Your entire comment reads like an AI response that attempted to mirror the structure of mine without any of the understanding, or the ability to make coherent arguments.
Very interesting article. I'm guessing this will remain a cat/mouse game for a while.
However, any moves will increase the cost of training on un-licensed internet data. This will shift the balance slightly closer towards AI companies licensing data as opposed to using scraped data. Emphasis on slightly.
I wonder how long until something like Copilot+, but also with the ability to leak these images into the training data, is released by somebody (probably not by MS, they appear to be trying to maintain some appearance of not being entirely malware authors).
I wonder if “affirming the consequent” is still ok (not that you’ve done so, your post just brought it to mind).
Affirming the consequent is always an interesting one to me when it overlaps with a tragedy of the commons situation.
If publicly available content can be used in training sets, any one model willing to use them will have an advantage.

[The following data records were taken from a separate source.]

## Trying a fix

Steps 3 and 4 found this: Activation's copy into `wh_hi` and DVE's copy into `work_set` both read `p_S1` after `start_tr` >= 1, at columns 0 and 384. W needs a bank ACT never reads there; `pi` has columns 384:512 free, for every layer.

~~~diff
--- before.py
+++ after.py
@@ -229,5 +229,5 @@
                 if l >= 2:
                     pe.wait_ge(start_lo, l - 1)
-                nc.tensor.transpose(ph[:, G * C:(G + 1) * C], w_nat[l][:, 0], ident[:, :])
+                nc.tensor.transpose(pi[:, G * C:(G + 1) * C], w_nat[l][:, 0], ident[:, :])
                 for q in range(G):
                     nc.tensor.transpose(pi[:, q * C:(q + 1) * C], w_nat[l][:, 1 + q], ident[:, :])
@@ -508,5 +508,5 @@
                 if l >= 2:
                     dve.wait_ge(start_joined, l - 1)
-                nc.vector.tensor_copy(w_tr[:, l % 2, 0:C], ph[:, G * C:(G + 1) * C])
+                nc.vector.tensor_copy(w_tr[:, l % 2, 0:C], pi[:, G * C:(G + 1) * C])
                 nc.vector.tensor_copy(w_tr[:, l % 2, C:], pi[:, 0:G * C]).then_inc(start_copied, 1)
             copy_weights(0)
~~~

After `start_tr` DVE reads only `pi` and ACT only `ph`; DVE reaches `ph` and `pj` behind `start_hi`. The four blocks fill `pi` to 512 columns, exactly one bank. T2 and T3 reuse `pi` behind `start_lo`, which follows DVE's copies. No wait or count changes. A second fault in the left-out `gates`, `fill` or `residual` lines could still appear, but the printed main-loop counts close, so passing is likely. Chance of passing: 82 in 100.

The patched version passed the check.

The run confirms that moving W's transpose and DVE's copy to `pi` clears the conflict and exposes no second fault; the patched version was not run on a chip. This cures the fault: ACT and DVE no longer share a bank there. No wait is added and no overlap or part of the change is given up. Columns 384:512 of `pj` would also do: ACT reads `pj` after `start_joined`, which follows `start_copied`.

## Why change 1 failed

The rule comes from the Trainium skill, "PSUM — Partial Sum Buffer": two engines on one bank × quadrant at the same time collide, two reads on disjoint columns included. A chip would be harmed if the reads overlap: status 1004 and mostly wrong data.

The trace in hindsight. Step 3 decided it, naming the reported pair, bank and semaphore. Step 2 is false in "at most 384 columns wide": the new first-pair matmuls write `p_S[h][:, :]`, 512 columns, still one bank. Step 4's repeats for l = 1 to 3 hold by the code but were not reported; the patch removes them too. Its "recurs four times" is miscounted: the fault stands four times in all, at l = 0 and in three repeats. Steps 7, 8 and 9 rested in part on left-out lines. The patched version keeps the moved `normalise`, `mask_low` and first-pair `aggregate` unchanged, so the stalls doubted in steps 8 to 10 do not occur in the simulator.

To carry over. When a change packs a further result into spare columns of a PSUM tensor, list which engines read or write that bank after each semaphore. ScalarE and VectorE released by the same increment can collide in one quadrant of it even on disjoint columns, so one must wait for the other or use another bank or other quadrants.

Is it reasonable to assume then that all publicly available content is in the most popular training sets, or is that falling into the affirming the consequent fallacy?

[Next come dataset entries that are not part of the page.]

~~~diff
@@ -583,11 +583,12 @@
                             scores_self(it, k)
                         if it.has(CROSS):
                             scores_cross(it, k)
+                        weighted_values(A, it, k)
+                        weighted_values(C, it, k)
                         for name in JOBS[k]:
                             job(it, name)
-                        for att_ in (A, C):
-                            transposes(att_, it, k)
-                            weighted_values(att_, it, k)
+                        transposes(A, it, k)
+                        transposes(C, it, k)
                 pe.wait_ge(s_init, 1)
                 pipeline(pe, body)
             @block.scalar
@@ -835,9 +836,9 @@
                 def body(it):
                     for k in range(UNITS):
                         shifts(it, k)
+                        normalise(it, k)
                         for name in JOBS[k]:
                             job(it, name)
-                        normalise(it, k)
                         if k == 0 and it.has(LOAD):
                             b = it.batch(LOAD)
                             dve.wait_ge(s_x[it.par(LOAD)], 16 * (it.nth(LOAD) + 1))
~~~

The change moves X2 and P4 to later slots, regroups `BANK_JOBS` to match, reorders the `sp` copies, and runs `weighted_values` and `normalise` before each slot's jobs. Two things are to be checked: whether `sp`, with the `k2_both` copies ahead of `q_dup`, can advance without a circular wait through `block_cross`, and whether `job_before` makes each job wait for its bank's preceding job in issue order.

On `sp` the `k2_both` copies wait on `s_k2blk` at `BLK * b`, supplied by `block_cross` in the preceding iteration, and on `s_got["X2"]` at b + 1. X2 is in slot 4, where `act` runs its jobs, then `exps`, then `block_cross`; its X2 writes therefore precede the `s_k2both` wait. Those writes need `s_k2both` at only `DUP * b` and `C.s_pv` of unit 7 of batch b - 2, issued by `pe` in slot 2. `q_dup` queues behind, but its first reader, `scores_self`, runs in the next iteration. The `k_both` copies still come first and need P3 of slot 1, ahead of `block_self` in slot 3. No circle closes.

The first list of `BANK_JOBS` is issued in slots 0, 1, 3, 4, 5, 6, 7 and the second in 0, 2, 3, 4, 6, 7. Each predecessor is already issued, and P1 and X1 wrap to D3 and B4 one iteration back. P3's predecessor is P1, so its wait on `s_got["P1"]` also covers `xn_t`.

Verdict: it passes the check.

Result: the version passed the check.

There's nothing stopping anyone here from coming to your public website and downloading your images for use in a training set. If someone did that, why would they be posting online where they pulled data from?
It wouldn't be the most outrageous or illegal thing they have done. In 2022 a Kenyan data labeling firm suddenly cut ties mid-contract because OpenAI was asking them to gather and label CSAM images.[0]
>In February 2022, Sama and OpenAI’s relationship briefly deepened, only to falter. That month, Sama began pilot work for a separate project for OpenAI: collecting sexual and violent images—some of them illegal under U.S. law—to deliver to OpenAI. The work of labeling images appears to be unrelated to ChatGPT. In a statement, an OpenAI spokesperson did not specify the purpose of the images the company sought from Sama, but said labeling harmful images was “a necessary step” in making its AI tools safer. (OpenAI also builds image-generation technology.) In February, according to one billing document reviewed by TIME, Sama delivered OpenAI a sample batch of 1,400 images. Some of those images were categorized as “C4”—OpenAI’s internal label denoting child sexual abuse—according to the document. Also included in the batch were “C3” images (including bestiality, rape, and sexual slavery,) and “V3” images depicting graphic detail of death, violence or serious physical injury, according to the billing document. OpenAI paid Sama a total of $787.50 for collecting the images, the document shows.
>Within weeks, Sama had canceled all its work for OpenAI—eight months earlier than agreed in the contracts. The outsourcing company said in a statement that its agreement to collect images for OpenAI did not include any reference to illegal content, and it was only after the work had begun that OpenAI sent “additional instructions” referring to “some illegal categories.” “The East Africa team raised concerns to our executives right away. Sama immediately ended the image classification pilot and gave notice that we would cancel all remaining [projects] with OpenAI,” a Sama spokesperson said.